Towards Text-Image Interleaved Retrieval
Xin Zhang, Ziqi Dai, Yongqi Li, Yanzhao Zhang, Dingkun Long, Pengjun Xie, Meishan Zhang, Jun Yu, Wenjie Li, Min Zhang
TL;DR
This work introduces the text-image interleaved retrieval (TIIR) task and the wikiHow-TIIR benchmark to address real-world scenarios where queries and documents contain interleaved text and images. It demonstrates that preserving interleaved structure is crucial for effective TIIR and proposes the Matryoshka Multimodal Embedder (MME), a token-compression strategy that generates nested visual token sets to balance information richness with efficiency. Through extensive experiments, native interleaved retrievers consistently outperform adapted non-interleaved models, and MME delivers substantial improvements with fewer visual tokens and better encoding efficiency.

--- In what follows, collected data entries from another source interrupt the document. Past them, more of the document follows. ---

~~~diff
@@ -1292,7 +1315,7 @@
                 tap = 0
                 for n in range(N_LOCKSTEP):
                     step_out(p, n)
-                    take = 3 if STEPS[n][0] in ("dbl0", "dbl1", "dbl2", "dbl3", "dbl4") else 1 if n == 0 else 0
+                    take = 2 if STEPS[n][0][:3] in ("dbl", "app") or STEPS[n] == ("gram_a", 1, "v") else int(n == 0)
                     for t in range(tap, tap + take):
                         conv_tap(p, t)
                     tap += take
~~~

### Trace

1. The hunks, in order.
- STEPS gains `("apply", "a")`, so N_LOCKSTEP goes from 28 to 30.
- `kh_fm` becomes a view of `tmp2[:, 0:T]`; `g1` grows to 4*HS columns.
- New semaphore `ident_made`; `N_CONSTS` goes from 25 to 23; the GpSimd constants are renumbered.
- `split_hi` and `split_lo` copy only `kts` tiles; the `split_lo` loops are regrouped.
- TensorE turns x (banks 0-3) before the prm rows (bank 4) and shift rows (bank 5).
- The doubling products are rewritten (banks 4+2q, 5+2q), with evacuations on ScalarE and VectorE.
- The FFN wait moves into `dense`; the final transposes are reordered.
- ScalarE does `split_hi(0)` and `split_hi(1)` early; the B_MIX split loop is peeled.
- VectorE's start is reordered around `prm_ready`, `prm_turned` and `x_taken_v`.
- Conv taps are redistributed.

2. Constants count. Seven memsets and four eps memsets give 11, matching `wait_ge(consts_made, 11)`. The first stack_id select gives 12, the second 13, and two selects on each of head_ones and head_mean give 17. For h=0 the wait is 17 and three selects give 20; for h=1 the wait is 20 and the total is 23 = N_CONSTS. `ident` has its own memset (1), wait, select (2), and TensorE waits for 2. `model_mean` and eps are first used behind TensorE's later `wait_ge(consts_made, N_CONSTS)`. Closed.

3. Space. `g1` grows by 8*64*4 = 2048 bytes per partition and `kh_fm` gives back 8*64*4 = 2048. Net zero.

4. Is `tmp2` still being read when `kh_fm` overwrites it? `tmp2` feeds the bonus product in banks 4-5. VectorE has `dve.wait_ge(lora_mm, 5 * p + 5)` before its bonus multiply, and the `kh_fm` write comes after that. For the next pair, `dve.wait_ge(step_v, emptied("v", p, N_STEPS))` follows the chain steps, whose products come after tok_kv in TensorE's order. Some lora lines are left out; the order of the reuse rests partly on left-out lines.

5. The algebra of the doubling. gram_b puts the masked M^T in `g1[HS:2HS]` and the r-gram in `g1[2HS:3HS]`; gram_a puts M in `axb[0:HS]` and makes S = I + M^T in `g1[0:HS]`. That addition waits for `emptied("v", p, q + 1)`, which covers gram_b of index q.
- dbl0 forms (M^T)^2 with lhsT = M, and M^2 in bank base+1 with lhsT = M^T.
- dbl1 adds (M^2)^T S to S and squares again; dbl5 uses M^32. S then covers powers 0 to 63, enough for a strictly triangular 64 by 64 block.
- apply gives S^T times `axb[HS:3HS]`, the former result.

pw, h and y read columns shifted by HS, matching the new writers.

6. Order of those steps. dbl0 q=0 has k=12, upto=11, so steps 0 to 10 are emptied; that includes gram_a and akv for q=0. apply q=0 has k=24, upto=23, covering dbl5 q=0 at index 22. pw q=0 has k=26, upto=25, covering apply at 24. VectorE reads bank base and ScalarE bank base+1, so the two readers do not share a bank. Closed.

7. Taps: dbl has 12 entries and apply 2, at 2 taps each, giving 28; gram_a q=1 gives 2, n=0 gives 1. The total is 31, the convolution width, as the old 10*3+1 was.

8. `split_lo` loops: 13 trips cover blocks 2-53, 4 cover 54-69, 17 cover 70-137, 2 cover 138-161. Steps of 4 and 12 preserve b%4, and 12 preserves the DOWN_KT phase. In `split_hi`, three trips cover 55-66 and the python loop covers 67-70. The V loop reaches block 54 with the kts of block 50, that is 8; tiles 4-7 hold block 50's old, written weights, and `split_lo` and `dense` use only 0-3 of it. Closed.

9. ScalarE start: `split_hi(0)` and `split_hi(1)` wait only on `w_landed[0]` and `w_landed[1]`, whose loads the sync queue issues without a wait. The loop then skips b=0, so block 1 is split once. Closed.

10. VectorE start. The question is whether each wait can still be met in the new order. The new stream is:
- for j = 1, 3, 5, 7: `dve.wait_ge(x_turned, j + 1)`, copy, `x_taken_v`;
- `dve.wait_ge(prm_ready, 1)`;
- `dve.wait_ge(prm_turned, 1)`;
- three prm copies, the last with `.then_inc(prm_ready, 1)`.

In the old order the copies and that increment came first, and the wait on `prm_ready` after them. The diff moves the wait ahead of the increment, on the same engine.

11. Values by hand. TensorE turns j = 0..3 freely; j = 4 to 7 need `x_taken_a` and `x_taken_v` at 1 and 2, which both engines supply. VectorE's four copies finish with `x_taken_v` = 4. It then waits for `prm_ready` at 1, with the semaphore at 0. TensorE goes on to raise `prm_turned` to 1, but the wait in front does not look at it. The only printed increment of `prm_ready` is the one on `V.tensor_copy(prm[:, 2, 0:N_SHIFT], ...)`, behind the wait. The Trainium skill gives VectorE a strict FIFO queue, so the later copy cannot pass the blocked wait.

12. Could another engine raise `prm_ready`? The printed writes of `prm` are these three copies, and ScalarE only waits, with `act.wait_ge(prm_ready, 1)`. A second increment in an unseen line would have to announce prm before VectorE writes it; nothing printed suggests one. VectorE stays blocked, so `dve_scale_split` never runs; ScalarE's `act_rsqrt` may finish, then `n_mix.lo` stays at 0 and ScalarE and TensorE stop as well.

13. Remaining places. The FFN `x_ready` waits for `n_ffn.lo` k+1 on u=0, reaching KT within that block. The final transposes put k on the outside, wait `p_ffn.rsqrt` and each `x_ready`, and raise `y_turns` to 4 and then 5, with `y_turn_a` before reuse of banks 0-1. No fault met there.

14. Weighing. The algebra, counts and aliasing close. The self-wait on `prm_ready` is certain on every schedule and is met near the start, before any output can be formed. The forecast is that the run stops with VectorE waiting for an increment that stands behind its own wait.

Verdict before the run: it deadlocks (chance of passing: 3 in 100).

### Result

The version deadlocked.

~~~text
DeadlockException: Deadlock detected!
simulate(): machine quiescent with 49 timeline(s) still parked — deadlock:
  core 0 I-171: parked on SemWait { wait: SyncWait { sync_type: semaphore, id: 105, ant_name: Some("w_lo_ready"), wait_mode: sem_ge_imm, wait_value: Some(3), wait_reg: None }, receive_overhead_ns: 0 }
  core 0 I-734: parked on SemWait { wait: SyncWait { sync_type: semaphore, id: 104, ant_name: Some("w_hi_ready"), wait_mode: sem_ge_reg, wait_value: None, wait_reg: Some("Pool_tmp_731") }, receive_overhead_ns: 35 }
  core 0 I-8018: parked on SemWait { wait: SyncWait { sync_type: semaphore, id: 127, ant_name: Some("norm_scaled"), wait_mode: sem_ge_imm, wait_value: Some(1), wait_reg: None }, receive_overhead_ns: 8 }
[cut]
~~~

The study provides detailed analyses of interleaved context modeling, adaptation strategies, and token dynamics, offering practical insights for future TIIR research and benchmark development.
Abstract
Current multimodal information retrieval studies mainly focus on single-image inputs, which limits real-world applications involving multiple images and text-image interleaved content. In this work, we introduce the text-image interleaved retrieval (TIIR) task, where the query and document are interleaved text-image sequences, and the model is required to understand the semantics from the interleaved context for effective retrieval. We construct a TIIR benchmark based on naturally interleaved wikiHow tutorials, where a specific pipeline is designed to generate interleaved queries. To explore the task, we adapt several off-the-shelf retrievers and build a dense baseline by interleaved multimodal large language model (MLLM). We then propose a novel Matryoshka Multimodal Embedder (MME), which compresses the number of visual tokens at different granularity, to address the challenge of excessive visual tokens in MLLM-based TIIR models. Experiments demonstrate that simple adaption of existing models does not consistently yield effective results. Our MME achieves significant improvements over the baseline by substantially fewer visual tokens. We provide extensive analysis and will release the dataset and code to facilitate future research.